User impersonation (doAs)

You can use user impersonation to access data in an HDFS cluster from Vertica.

You can use user impersonation to access data in an HDFS cluster from Vertica. This approach is called "doAs" (for "do as") because Vertica uses a single proxy user on behalf of another (Hadoop) user. The impersonated Hadoop user does not need to also be a Vertica user.

In the following illustration, Alice is a Hadoop user but not a Vertica user. She connects to Vertica as the proxy user, vertica-etl. In her session, Vertica obtains a delegation token (DT) on behalf of the doAs user (Alice), and uses that delegation token to access HDFS.

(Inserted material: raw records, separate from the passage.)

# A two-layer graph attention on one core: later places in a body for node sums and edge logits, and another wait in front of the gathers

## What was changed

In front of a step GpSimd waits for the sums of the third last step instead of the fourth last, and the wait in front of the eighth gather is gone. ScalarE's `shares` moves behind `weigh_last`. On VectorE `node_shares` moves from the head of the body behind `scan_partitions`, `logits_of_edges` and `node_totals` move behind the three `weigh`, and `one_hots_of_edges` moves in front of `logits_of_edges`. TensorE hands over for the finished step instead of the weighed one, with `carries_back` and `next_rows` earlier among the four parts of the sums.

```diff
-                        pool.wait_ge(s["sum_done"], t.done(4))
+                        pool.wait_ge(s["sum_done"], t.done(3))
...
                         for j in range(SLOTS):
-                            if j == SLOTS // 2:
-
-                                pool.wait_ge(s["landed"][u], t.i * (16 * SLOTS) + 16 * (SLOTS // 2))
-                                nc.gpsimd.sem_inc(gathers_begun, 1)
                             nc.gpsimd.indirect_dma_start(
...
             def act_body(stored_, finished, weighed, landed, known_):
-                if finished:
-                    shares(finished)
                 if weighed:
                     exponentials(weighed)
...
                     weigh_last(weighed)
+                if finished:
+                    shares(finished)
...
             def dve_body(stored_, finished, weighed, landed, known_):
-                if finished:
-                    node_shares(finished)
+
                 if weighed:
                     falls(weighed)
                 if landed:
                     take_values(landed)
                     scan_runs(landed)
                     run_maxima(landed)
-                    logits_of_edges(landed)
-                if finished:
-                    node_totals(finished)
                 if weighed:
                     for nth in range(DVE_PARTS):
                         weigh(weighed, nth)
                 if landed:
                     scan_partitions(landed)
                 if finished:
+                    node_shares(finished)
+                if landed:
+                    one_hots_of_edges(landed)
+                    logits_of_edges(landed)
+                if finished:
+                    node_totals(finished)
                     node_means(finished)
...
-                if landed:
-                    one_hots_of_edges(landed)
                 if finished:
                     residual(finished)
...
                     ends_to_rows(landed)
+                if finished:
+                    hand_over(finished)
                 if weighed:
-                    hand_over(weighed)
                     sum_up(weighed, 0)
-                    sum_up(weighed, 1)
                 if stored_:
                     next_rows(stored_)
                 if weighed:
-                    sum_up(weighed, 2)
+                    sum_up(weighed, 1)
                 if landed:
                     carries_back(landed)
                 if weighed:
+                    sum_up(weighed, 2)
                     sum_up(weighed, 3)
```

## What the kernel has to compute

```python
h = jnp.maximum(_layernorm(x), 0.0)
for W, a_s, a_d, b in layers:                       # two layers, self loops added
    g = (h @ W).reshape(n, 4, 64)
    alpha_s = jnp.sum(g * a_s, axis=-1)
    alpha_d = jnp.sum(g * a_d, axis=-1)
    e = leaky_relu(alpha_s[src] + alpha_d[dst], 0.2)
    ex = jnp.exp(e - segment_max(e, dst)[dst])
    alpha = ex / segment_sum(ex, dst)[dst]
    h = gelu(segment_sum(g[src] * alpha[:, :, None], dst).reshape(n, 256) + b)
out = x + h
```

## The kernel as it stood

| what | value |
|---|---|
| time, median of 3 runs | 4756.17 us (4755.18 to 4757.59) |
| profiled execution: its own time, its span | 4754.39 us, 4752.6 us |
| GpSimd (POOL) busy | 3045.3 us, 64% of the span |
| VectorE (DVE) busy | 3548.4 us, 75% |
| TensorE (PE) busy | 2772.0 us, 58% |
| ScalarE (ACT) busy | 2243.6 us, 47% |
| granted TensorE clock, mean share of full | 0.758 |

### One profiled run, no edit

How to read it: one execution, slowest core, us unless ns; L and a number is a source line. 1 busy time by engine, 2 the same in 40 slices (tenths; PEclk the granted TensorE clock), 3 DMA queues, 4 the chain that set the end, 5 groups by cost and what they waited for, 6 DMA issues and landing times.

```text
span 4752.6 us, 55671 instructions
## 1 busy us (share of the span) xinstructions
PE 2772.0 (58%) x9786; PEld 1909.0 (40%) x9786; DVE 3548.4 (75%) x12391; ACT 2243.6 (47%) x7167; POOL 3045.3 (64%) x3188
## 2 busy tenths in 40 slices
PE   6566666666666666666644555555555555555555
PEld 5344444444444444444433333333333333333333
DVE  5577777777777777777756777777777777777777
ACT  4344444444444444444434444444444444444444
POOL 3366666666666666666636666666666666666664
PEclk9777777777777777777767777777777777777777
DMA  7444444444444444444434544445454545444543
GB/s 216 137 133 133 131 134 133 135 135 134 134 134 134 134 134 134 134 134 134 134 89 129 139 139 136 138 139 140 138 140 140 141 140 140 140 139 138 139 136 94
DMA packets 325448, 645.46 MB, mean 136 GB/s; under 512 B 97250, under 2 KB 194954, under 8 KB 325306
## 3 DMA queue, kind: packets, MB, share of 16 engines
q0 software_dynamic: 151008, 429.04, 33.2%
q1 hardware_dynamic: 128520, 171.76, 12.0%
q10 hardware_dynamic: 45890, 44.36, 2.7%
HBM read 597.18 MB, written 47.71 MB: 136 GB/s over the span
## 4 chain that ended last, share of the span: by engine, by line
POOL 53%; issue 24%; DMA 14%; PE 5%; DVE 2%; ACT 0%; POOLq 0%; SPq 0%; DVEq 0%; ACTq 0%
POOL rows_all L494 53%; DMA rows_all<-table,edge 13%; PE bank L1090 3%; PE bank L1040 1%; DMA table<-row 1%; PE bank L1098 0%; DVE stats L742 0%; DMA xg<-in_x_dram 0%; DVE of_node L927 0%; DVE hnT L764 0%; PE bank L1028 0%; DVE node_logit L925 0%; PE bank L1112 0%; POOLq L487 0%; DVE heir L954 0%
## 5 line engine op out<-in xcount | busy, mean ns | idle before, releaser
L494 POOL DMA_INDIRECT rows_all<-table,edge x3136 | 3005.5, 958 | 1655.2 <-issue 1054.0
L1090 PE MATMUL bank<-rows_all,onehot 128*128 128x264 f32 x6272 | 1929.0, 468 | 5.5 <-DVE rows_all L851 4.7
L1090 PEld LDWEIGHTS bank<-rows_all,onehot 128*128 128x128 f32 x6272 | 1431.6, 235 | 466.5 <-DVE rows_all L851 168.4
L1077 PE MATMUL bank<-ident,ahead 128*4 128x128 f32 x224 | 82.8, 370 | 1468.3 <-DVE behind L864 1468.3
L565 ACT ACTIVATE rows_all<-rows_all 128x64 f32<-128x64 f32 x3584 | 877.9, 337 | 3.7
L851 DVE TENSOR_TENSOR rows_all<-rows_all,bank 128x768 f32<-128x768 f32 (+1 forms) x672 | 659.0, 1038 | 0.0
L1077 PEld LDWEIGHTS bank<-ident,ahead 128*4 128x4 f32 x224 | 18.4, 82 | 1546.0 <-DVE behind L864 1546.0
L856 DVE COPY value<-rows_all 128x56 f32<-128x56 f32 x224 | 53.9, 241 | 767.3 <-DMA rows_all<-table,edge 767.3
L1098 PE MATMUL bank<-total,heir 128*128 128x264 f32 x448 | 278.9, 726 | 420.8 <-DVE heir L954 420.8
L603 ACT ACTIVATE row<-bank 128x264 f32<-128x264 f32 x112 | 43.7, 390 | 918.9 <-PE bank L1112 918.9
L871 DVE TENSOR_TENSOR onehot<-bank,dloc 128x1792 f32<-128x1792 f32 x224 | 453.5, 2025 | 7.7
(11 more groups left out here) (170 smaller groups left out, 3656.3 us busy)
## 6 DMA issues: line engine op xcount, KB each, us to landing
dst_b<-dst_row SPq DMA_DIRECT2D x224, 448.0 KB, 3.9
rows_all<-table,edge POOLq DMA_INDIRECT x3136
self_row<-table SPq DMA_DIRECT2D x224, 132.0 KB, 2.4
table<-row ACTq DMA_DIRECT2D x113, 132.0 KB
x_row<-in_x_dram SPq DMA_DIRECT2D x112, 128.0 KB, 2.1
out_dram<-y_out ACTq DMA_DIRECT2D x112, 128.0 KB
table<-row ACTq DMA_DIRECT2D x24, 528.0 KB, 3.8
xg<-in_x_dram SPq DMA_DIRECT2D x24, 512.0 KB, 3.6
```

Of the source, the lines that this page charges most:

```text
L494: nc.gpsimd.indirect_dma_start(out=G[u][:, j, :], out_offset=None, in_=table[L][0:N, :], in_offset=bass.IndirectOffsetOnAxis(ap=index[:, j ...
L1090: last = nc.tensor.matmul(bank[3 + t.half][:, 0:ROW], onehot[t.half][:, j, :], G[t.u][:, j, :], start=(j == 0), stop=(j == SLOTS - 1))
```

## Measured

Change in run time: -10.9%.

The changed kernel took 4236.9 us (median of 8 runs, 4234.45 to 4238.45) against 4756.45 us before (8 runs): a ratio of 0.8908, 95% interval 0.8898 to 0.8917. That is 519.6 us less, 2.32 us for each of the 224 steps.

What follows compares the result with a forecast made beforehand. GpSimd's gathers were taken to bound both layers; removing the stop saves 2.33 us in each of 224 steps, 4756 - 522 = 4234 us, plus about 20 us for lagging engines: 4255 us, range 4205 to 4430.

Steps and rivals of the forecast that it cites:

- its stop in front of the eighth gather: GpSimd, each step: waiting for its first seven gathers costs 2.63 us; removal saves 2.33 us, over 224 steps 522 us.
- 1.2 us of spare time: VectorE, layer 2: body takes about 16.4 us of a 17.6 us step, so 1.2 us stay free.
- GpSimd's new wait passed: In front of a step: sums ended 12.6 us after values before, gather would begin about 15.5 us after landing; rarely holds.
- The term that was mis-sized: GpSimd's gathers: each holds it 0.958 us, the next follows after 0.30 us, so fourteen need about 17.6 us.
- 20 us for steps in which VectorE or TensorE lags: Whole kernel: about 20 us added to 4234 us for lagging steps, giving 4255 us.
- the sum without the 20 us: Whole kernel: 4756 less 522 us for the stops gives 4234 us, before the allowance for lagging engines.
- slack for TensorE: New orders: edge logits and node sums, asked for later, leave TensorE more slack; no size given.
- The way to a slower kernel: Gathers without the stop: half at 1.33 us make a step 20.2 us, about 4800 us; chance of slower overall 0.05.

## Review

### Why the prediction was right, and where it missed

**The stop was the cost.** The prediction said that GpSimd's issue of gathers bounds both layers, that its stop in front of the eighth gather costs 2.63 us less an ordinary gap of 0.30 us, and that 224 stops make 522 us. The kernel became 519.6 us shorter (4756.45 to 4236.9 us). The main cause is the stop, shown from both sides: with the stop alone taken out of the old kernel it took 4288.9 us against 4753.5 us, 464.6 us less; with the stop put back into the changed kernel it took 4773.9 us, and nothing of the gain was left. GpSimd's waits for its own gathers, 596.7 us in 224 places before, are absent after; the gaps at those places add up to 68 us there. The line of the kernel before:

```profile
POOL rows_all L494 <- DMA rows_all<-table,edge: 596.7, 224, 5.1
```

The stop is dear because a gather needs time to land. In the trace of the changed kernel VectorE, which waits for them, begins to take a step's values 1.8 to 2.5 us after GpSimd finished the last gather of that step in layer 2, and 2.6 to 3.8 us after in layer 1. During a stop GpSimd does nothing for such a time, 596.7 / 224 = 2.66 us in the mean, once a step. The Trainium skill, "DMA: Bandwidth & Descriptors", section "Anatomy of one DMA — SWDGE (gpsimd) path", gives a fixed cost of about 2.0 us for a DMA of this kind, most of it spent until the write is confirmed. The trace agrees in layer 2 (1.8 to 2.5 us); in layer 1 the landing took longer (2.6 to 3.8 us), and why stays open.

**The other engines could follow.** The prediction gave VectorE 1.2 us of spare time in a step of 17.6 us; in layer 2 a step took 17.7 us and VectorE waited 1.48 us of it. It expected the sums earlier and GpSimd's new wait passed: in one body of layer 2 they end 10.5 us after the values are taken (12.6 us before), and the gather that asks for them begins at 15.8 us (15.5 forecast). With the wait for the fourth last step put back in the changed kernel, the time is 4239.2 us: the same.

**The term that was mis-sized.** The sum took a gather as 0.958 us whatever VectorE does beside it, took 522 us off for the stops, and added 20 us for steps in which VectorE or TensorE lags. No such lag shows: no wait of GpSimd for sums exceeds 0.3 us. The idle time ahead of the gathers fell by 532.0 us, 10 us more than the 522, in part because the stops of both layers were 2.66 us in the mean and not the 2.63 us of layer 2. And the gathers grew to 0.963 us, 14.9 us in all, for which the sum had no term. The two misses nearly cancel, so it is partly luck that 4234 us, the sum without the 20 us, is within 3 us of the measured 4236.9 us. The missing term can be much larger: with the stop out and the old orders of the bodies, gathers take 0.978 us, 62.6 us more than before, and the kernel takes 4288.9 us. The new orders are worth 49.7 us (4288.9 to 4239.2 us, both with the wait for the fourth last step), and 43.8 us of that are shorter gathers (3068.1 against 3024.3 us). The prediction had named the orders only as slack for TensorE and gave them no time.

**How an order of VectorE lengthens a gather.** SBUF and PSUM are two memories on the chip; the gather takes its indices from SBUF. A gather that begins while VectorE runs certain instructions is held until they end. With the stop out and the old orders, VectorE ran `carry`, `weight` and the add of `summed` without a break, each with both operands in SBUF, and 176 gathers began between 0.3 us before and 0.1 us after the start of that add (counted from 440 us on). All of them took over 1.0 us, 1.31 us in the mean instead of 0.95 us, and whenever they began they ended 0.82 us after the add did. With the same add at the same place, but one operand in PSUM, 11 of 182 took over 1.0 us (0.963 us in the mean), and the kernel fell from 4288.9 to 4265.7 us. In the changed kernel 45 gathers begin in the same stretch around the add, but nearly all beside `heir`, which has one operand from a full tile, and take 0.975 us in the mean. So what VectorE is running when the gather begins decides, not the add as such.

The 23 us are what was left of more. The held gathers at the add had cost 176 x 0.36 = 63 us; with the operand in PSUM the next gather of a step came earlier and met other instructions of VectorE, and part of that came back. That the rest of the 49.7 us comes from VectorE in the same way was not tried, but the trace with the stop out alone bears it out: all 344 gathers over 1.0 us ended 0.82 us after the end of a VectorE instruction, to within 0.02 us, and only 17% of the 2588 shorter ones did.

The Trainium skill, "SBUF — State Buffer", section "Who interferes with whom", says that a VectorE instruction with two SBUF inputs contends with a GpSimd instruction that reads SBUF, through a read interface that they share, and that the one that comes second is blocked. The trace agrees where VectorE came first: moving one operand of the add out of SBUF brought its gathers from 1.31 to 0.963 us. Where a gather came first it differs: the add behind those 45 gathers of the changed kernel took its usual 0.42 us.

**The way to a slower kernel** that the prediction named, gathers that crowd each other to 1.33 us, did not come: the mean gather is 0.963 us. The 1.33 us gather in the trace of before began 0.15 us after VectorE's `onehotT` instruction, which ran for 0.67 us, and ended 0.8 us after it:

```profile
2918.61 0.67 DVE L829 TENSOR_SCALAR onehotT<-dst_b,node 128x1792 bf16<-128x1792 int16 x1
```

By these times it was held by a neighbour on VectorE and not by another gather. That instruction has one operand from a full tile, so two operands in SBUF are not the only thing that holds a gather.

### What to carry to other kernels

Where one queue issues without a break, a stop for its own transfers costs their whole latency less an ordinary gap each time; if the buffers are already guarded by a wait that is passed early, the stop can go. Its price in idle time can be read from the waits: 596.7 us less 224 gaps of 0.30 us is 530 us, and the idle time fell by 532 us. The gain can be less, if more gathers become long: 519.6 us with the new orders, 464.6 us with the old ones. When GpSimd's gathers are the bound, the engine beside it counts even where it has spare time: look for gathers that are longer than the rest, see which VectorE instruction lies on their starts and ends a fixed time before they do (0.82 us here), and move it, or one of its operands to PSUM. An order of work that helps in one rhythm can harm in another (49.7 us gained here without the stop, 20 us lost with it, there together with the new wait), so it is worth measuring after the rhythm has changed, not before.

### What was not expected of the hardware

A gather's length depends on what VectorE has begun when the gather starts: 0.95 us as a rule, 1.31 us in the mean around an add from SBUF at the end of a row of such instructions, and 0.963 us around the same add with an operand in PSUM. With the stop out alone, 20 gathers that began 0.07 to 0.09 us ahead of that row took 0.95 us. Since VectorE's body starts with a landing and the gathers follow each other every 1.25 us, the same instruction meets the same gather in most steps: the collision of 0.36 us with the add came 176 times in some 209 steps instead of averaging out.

You can use doAs with or without Kerberos, so long as HDFS and Vertica match. If HDFS uses Kerberos then Vertica must too.

User configuration

The Hadoop administrator must create a proxy user and allow it to access HDFS on behalf of other users. Set values in core-site.xml as in the following example:

<name>hadoop.proxyuser.vertica-etl.users</name>
<value>*</value>
<name>hadoop.proxyuser.vertica-etl.hosts</name>
<value>*</value>

In Vertica, create a corresponding user.

Session configuration

To make requests on behalf of a Hadoop user, first set the HadoopImpersonationConfig session parameter to specify the user and HDFS cluster. Vertica will access HDFS as that user until the session ends or you change the parameter.

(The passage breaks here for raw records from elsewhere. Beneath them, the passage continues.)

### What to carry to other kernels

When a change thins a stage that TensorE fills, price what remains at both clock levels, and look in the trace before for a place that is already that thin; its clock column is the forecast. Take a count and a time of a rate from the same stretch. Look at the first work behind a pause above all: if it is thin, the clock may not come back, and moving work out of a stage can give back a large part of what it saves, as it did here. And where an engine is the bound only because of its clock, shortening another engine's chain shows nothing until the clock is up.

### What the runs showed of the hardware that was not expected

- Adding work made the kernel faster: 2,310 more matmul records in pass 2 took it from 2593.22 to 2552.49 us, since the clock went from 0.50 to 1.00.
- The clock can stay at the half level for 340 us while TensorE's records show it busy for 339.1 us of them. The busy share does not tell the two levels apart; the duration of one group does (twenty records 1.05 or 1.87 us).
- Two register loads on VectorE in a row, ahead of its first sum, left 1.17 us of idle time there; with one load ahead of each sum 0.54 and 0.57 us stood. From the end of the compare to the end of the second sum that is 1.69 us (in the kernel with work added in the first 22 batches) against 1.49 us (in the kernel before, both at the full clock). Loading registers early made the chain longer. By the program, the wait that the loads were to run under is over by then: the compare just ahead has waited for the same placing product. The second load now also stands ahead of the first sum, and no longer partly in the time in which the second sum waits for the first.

The value of this session parameter is a collection of JSON objects. Each object specifies an HDFS cluster and a Hadoop user. For the cluster, you can specify either a name service or an individual name node. If you are using HA name node, then you must either use a name service or specify all name nodes. HadoopImpersonationConfig format describes the full JSON syntax.

The following example shows access on behalf of two different users. The users "stephanie" and "bob" are Hadoop users, not Vertica users. "vertica-etl" is a Vertica user.


$ vsql -U vertica-etl

=> ALTER SESSION SET
   HadoopImpersonationConfig = '[{"nameservice":"hadoopNS", "doAs":"stephanie"}]';
=> COPY nation FROM 'webhdfs:///user/stephanie/nation.dat';

=> ALTER SESSION SET
   HadoopImpersonationConfig = '[{"nameservice":"hadoopNS", "doAs":"bob"}, {"authority":"hadoop2:50070", "doAs":"rob"}]';
=> COPY nation FROM 'webhdfs:///user/bob/nation.dat';

Vertica uses Hadoop delegation tokens, obtained from the name node, to impersonate Hadoop users. In a long-running session, a token could expire. Vertica attempts to renew tokens automatically; see Token expiration.

Testing the configuration

You can use the HADOOP_IMPERSONATION_CONFIG_CHECK function to test your HDFS delegation tokens and HCATALOGCONNECTOR_CONFIG_CHECK to test your HCatalog Connector delegation token.